BEGIN INPUT RECORDS
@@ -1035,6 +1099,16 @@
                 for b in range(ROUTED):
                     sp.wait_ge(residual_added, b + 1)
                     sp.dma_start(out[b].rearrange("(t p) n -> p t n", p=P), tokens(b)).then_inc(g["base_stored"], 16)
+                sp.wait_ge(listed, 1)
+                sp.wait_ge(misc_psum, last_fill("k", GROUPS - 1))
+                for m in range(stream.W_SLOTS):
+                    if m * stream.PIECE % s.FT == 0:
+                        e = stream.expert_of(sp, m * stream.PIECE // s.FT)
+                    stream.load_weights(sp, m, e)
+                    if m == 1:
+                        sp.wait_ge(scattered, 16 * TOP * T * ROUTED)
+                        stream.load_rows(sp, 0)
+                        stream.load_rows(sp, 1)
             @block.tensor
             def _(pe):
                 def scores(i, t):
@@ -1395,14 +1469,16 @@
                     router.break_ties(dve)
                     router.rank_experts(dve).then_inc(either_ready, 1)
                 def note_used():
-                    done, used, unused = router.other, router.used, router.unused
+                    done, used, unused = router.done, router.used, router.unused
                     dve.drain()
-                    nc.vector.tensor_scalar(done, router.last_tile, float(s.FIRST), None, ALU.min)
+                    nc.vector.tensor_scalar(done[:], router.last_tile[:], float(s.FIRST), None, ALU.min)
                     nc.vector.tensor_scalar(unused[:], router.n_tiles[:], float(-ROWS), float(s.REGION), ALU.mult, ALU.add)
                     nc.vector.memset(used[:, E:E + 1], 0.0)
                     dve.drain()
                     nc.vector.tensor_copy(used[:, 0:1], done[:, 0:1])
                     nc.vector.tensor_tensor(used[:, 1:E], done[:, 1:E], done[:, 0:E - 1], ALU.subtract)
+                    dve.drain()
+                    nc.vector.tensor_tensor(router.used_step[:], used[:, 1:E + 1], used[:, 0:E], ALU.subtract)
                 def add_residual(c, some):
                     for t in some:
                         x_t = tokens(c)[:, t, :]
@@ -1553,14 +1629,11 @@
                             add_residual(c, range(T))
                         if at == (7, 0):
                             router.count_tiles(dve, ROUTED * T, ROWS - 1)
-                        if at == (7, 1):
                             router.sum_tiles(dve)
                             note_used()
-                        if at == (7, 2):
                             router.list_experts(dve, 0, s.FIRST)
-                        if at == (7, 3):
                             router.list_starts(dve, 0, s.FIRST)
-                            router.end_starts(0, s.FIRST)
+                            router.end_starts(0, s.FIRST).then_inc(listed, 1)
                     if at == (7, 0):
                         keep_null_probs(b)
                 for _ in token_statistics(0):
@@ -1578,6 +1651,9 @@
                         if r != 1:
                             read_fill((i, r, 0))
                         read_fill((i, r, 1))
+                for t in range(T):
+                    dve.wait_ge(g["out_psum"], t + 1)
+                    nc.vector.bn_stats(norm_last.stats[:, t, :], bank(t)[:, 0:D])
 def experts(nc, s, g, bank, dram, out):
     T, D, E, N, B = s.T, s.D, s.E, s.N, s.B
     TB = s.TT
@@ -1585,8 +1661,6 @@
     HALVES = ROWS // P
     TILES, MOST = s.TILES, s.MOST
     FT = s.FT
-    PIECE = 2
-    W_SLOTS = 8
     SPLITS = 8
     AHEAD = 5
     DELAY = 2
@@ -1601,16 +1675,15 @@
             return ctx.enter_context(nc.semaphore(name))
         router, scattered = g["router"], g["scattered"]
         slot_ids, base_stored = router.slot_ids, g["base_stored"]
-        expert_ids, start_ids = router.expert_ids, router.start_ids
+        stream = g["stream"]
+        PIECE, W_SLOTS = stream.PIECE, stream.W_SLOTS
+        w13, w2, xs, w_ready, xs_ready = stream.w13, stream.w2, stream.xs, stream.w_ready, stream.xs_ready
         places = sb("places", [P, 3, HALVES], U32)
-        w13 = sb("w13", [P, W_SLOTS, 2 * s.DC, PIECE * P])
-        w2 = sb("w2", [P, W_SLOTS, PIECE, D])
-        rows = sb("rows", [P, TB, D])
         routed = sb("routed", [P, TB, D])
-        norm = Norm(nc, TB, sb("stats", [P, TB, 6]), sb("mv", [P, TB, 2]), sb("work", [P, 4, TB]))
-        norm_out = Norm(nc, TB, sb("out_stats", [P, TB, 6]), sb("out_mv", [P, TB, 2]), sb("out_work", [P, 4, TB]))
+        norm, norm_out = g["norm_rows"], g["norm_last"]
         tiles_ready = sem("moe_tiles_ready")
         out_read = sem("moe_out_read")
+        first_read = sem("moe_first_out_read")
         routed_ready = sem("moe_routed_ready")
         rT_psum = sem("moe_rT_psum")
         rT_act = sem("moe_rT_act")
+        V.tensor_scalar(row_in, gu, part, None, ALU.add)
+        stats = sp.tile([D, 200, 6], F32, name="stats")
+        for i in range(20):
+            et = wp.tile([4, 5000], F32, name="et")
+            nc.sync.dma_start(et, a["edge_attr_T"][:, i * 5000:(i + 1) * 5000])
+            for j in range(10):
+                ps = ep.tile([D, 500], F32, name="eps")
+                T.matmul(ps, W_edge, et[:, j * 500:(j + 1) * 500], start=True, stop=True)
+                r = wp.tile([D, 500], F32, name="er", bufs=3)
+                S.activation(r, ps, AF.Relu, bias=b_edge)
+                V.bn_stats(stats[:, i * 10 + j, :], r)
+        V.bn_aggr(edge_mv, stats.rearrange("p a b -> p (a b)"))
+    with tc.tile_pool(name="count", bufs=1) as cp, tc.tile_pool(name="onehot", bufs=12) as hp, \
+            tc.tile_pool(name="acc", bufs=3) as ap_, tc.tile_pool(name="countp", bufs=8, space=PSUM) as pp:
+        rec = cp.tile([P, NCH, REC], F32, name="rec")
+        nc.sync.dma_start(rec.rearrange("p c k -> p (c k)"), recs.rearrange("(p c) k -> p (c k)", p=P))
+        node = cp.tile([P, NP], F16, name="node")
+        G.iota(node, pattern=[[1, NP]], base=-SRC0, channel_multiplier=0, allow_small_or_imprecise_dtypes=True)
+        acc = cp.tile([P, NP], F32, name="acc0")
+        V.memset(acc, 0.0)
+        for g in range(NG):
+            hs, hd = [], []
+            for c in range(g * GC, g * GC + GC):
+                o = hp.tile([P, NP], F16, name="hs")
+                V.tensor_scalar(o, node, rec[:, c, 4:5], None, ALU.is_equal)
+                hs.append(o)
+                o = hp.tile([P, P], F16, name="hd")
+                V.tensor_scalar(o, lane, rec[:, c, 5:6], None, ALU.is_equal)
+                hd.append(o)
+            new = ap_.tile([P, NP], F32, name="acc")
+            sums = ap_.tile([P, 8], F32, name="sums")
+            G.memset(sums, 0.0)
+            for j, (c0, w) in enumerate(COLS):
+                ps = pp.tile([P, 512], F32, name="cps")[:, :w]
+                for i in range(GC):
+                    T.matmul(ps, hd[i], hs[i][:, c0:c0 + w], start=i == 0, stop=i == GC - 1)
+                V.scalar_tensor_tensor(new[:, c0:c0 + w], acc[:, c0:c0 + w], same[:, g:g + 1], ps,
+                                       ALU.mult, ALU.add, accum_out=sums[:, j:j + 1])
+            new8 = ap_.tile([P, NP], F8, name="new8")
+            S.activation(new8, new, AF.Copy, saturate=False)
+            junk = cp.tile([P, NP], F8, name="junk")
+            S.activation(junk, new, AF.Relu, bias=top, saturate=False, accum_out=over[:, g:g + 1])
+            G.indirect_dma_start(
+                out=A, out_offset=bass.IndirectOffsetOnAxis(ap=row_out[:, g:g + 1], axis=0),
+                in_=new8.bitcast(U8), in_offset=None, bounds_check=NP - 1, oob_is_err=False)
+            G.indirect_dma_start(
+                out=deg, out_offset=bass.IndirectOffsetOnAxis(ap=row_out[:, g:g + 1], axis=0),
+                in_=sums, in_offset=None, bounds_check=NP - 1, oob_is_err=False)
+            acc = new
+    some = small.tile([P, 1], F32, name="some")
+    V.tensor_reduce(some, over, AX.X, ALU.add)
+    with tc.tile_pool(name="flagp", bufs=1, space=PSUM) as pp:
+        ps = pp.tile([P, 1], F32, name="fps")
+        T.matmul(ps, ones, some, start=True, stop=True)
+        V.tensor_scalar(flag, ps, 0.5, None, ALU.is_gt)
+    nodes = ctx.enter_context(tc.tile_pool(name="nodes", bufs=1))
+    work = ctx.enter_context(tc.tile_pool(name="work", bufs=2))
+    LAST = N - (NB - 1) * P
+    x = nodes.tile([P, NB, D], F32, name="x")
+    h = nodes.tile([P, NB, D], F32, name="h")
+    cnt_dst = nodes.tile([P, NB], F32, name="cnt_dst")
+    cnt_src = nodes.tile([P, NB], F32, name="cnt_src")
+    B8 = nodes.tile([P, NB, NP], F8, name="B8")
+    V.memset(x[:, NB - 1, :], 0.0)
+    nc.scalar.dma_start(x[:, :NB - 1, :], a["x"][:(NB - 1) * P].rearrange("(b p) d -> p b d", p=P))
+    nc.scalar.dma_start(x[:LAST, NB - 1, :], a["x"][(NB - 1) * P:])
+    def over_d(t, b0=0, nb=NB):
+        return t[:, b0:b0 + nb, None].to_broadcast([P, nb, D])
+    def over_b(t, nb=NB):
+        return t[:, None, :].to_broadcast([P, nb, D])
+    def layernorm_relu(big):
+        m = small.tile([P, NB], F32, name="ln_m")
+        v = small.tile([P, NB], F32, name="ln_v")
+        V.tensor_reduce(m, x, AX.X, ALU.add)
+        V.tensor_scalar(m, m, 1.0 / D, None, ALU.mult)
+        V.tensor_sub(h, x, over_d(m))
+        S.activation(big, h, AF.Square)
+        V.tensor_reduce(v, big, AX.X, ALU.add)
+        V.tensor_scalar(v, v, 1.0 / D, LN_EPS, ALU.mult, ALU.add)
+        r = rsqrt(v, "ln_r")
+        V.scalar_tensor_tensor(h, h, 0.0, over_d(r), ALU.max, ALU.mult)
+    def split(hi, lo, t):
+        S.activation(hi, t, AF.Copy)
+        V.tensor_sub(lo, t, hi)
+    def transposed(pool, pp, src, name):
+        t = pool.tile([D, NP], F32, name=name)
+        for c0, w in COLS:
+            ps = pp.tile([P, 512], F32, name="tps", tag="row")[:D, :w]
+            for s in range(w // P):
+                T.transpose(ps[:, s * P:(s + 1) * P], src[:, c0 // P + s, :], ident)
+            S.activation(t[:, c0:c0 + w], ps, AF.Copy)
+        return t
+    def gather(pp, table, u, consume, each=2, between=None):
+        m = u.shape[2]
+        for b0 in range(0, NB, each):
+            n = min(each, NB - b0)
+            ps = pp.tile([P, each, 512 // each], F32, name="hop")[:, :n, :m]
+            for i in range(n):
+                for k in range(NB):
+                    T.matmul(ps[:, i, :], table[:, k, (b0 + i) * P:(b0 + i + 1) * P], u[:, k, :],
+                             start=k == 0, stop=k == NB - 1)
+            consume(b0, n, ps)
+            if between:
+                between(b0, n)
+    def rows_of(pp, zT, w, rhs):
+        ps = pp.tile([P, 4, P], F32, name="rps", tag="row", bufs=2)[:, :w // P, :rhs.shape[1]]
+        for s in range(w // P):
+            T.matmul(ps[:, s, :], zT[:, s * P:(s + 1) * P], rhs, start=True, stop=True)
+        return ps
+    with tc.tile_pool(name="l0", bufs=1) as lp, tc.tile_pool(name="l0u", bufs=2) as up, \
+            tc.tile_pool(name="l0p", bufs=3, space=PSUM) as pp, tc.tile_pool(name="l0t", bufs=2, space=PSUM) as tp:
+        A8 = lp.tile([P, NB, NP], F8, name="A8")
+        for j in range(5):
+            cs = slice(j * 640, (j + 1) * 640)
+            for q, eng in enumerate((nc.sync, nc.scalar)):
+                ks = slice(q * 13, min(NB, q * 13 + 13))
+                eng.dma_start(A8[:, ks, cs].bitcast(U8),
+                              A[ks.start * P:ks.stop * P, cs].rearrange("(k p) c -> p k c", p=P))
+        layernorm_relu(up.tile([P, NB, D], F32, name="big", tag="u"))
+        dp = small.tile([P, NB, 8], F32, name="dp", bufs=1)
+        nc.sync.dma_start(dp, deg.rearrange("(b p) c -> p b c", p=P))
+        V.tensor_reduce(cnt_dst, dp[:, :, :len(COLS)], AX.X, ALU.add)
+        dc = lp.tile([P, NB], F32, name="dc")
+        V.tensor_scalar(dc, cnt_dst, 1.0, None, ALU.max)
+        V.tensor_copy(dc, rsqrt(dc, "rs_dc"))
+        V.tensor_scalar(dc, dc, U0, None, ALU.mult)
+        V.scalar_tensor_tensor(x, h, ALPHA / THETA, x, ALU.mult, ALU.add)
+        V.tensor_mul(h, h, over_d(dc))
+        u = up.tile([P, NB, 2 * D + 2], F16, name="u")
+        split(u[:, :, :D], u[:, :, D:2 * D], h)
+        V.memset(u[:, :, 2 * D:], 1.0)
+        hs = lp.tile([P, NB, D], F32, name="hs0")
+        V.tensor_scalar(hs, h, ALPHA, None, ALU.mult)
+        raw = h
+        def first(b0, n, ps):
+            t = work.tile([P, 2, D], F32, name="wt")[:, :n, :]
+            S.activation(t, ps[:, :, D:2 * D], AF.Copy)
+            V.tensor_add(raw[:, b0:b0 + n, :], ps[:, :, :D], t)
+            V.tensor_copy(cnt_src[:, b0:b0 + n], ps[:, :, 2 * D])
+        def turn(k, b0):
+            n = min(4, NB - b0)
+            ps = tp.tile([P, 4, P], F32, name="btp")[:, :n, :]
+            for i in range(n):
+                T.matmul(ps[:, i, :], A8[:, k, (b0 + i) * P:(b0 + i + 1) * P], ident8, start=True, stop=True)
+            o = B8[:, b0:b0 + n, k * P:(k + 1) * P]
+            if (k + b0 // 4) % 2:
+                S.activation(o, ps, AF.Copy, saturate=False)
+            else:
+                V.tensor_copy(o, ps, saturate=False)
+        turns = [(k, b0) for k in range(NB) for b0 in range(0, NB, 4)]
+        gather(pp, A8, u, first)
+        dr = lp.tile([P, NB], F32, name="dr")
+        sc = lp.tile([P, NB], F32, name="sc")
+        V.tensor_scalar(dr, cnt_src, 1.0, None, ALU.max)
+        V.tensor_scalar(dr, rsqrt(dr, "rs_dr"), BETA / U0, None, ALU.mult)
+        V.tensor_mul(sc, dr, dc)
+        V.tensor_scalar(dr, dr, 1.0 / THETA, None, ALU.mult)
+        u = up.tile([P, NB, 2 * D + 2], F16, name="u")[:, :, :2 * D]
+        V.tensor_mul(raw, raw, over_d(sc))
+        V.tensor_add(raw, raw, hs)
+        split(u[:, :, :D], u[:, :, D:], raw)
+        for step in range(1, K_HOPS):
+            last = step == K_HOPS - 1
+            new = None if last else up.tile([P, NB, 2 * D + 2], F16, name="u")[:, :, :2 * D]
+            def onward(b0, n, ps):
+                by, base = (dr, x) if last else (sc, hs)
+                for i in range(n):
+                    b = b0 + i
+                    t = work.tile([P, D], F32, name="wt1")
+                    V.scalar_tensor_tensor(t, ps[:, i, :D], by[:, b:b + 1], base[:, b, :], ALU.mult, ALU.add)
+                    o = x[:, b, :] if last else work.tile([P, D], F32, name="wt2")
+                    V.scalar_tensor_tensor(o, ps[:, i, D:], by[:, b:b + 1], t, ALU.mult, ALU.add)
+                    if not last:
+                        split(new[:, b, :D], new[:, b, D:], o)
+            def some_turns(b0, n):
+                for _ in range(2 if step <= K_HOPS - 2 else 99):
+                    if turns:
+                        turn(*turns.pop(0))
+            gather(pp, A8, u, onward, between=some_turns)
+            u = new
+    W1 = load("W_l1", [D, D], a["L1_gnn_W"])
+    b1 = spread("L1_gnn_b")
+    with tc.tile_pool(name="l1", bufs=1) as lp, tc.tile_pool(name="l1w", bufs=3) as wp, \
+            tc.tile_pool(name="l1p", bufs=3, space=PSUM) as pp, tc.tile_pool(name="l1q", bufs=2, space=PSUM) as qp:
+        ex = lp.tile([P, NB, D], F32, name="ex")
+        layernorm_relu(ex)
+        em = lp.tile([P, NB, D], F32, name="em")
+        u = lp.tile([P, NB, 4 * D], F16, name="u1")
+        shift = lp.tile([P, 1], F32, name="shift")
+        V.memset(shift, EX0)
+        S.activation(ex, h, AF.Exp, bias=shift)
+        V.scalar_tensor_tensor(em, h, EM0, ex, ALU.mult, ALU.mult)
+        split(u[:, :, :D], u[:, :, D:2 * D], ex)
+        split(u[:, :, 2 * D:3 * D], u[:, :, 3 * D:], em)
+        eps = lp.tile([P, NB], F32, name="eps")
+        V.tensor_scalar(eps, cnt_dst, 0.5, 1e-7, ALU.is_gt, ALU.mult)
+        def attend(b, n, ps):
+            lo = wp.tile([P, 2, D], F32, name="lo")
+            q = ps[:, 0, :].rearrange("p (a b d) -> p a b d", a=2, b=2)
END INPUT RECORDS
• ABOUT THIS EXERCISE: Which lines in the records above contain the word "space"? Return each of them.

• RESPONSE AREA:
+            tc.tile_pool(name="acc", bufs=3) as ap_, tc.tile_pool(name="countp", bufs=8, space=PSUM) as pp:
+    with tc.tile_pool(name="flagp", bufs=1, space=PSUM) as pp:
+            tc.tile_pool(name="l0p", bufs=3, space=PSUM) as pp, tc.tile_pool(name="l0t", bufs=2, space=PSUM) as tp:
+            tc.tile_pool(name="l1p", bufs=3, space=PSUM) as pp, tc.tile_pool(name="l1q", bufs=2, space=PSUM) as qp:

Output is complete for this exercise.